== WHAT TO DO ==
Among the records below, find each line bearing the word "None" and copy it.

== RECORDS SHOWN ==
[Start of section]
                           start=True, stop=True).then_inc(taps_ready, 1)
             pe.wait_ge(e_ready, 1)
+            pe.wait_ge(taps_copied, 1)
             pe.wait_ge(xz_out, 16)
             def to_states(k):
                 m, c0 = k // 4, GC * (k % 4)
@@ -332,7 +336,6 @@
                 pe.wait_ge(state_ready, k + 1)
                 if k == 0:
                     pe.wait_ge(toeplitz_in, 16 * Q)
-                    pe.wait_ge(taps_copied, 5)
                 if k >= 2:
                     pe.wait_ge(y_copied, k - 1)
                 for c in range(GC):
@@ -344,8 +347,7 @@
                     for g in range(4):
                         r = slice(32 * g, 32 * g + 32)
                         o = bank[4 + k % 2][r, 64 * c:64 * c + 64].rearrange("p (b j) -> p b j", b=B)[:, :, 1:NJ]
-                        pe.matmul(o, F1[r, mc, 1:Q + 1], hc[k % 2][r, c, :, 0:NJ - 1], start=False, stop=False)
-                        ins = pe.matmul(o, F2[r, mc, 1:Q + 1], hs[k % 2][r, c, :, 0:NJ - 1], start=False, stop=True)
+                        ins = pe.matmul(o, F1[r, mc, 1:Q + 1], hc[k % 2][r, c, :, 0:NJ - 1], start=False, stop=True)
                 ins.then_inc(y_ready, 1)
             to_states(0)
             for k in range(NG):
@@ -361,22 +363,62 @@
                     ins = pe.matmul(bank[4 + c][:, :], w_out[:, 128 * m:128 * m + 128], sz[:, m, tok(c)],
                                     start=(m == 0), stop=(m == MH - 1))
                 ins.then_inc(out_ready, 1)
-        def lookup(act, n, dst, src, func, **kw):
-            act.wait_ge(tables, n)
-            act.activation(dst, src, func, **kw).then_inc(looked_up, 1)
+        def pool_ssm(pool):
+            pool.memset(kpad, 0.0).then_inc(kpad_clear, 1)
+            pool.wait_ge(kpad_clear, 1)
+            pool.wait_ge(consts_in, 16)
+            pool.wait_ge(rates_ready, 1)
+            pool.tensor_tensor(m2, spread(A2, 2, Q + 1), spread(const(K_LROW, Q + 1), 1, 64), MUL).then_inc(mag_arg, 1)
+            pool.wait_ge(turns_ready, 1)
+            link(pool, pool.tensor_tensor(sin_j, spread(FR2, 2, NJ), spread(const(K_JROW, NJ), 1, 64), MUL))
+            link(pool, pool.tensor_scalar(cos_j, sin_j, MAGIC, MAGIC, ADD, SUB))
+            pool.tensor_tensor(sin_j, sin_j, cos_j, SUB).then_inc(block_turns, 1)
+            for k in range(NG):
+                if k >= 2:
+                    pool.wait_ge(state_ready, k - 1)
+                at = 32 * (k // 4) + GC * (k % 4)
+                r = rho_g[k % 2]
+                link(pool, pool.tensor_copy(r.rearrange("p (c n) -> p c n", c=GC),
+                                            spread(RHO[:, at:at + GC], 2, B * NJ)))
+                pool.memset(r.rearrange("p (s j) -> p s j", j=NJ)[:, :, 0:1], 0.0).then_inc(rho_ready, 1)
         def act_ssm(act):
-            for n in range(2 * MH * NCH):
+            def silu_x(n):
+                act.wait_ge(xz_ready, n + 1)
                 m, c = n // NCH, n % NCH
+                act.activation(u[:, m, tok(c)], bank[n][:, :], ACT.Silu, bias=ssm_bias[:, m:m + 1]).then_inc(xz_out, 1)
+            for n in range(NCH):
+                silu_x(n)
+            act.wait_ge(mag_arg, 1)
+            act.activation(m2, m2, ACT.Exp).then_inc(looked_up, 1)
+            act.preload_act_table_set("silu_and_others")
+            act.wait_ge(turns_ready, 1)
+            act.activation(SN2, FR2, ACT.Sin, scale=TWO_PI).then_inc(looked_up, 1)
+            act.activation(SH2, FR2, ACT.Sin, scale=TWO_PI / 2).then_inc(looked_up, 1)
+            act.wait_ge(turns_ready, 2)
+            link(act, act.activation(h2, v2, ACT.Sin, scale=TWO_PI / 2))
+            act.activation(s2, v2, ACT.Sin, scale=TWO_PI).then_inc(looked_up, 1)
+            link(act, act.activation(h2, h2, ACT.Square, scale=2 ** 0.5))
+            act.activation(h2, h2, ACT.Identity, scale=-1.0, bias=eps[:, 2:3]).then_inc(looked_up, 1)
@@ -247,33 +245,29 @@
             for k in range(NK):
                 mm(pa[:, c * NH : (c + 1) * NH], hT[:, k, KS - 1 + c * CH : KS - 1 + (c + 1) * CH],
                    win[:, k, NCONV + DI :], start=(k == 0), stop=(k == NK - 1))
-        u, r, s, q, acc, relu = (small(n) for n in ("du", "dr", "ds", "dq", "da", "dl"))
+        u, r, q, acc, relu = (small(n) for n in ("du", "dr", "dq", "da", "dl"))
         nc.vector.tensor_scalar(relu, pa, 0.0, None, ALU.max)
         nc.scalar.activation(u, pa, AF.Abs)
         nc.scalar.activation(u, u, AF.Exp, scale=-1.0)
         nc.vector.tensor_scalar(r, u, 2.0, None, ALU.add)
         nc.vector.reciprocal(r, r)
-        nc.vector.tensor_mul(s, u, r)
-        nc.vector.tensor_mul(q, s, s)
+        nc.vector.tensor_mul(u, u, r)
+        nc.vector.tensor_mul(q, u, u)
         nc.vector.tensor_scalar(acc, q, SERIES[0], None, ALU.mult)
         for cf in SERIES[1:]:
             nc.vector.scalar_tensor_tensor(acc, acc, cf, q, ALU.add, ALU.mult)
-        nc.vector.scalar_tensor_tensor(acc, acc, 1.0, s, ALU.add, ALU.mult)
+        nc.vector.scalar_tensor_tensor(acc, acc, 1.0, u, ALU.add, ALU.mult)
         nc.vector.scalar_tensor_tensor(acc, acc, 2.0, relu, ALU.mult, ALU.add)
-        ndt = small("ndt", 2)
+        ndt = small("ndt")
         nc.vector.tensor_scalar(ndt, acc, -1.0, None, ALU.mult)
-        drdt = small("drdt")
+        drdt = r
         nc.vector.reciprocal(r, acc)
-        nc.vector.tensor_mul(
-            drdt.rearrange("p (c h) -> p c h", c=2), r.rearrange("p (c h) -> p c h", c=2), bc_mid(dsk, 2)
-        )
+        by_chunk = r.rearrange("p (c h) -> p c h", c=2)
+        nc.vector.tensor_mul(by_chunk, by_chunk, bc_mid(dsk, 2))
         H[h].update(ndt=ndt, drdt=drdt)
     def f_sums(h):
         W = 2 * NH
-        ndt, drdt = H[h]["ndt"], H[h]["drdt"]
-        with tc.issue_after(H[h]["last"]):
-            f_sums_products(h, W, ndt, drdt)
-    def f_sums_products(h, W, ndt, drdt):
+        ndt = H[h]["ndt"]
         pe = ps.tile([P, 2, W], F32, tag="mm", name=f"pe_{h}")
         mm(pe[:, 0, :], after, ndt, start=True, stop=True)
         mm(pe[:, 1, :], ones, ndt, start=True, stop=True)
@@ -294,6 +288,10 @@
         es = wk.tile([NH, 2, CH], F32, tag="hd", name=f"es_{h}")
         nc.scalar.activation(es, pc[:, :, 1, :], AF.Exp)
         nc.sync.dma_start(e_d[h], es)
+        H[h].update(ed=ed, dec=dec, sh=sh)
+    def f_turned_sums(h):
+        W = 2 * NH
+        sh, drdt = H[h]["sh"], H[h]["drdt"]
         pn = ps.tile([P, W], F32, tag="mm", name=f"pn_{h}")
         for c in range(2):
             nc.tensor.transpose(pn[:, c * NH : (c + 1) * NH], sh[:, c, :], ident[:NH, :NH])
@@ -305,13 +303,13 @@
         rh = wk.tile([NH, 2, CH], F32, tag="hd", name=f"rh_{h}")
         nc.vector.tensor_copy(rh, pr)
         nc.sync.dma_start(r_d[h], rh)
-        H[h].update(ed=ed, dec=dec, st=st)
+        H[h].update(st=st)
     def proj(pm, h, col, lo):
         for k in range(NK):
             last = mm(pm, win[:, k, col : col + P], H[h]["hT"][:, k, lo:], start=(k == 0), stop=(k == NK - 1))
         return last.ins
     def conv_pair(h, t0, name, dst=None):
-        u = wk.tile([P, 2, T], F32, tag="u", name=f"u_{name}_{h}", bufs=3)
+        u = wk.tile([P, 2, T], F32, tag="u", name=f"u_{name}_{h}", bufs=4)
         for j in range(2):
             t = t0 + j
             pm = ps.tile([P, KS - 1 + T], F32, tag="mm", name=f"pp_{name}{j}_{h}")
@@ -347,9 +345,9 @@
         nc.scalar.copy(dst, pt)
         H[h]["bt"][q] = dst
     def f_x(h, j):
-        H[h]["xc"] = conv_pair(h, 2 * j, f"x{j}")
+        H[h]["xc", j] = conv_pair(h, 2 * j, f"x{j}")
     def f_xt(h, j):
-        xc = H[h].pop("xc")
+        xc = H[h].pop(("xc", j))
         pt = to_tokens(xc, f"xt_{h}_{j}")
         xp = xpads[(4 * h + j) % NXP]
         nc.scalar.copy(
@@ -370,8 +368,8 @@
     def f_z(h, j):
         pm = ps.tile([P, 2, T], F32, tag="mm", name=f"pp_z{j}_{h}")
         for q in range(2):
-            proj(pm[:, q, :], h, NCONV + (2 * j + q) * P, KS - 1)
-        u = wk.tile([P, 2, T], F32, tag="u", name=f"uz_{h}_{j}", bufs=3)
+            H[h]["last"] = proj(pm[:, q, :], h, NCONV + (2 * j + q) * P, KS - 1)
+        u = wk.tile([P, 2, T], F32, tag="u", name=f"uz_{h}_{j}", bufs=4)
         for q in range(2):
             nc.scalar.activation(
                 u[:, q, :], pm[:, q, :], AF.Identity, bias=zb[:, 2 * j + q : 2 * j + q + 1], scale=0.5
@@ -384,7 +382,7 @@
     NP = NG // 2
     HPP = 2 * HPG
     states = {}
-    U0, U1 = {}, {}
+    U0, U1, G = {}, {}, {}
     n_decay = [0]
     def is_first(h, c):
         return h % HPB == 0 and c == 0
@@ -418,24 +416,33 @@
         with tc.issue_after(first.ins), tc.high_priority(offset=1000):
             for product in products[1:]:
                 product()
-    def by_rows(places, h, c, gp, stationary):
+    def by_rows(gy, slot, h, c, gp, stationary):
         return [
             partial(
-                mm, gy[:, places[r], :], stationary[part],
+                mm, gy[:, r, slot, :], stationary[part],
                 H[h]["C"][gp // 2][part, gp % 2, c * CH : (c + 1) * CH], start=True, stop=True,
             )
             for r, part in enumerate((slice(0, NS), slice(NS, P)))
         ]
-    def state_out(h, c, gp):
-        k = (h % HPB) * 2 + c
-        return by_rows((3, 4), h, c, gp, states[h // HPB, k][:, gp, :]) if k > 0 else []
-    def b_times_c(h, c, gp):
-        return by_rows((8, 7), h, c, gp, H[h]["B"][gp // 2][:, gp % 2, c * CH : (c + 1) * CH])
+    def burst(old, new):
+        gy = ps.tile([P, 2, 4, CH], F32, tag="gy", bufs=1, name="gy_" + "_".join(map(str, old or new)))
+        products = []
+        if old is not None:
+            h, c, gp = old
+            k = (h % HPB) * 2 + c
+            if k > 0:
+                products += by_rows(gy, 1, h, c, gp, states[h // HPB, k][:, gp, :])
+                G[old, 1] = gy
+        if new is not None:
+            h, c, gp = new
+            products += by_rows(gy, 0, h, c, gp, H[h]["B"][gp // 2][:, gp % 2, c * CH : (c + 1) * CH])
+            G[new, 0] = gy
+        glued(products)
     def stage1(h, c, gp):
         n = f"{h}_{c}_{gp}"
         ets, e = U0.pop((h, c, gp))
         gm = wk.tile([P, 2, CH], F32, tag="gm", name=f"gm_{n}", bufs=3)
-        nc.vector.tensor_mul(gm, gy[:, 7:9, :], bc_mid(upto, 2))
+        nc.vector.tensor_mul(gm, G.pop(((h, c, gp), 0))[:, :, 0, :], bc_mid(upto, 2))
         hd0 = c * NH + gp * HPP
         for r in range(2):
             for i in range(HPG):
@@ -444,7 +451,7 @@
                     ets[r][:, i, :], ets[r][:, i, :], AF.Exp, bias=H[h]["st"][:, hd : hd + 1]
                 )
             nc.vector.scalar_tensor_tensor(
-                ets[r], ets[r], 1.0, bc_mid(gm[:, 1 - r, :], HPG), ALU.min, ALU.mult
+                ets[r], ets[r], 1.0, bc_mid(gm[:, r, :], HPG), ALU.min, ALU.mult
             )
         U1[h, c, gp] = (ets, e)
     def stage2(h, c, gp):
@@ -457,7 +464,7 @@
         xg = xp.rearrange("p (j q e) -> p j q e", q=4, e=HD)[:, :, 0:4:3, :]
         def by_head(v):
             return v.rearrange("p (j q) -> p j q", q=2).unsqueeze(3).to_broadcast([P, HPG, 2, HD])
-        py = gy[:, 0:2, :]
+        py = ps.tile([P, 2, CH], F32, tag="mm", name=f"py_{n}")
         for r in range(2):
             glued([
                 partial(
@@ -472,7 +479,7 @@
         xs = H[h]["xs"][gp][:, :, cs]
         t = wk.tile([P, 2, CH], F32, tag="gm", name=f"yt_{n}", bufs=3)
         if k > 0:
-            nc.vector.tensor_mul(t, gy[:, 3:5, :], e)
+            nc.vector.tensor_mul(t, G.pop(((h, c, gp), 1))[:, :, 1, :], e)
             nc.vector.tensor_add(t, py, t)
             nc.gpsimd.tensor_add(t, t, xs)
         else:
[End of section]
== ANSWER BOX ==
         nc.vector.tensor_scalar(relu, pa, 0.0, None, ALU.max)
         nc.vector.tensor_scalar(r, u, 2.0, None, ALU.add)
         nc.vector.tensor_scalar(acc, q, SERIES[0], None, ALU.mult)
         nc.vector.tensor_scalar(ndt, acc, -1.0, None, ALU.mult)
     def conv_pair(h, t0, name, dst=None):
+        if old is not None:
+        if new is not None:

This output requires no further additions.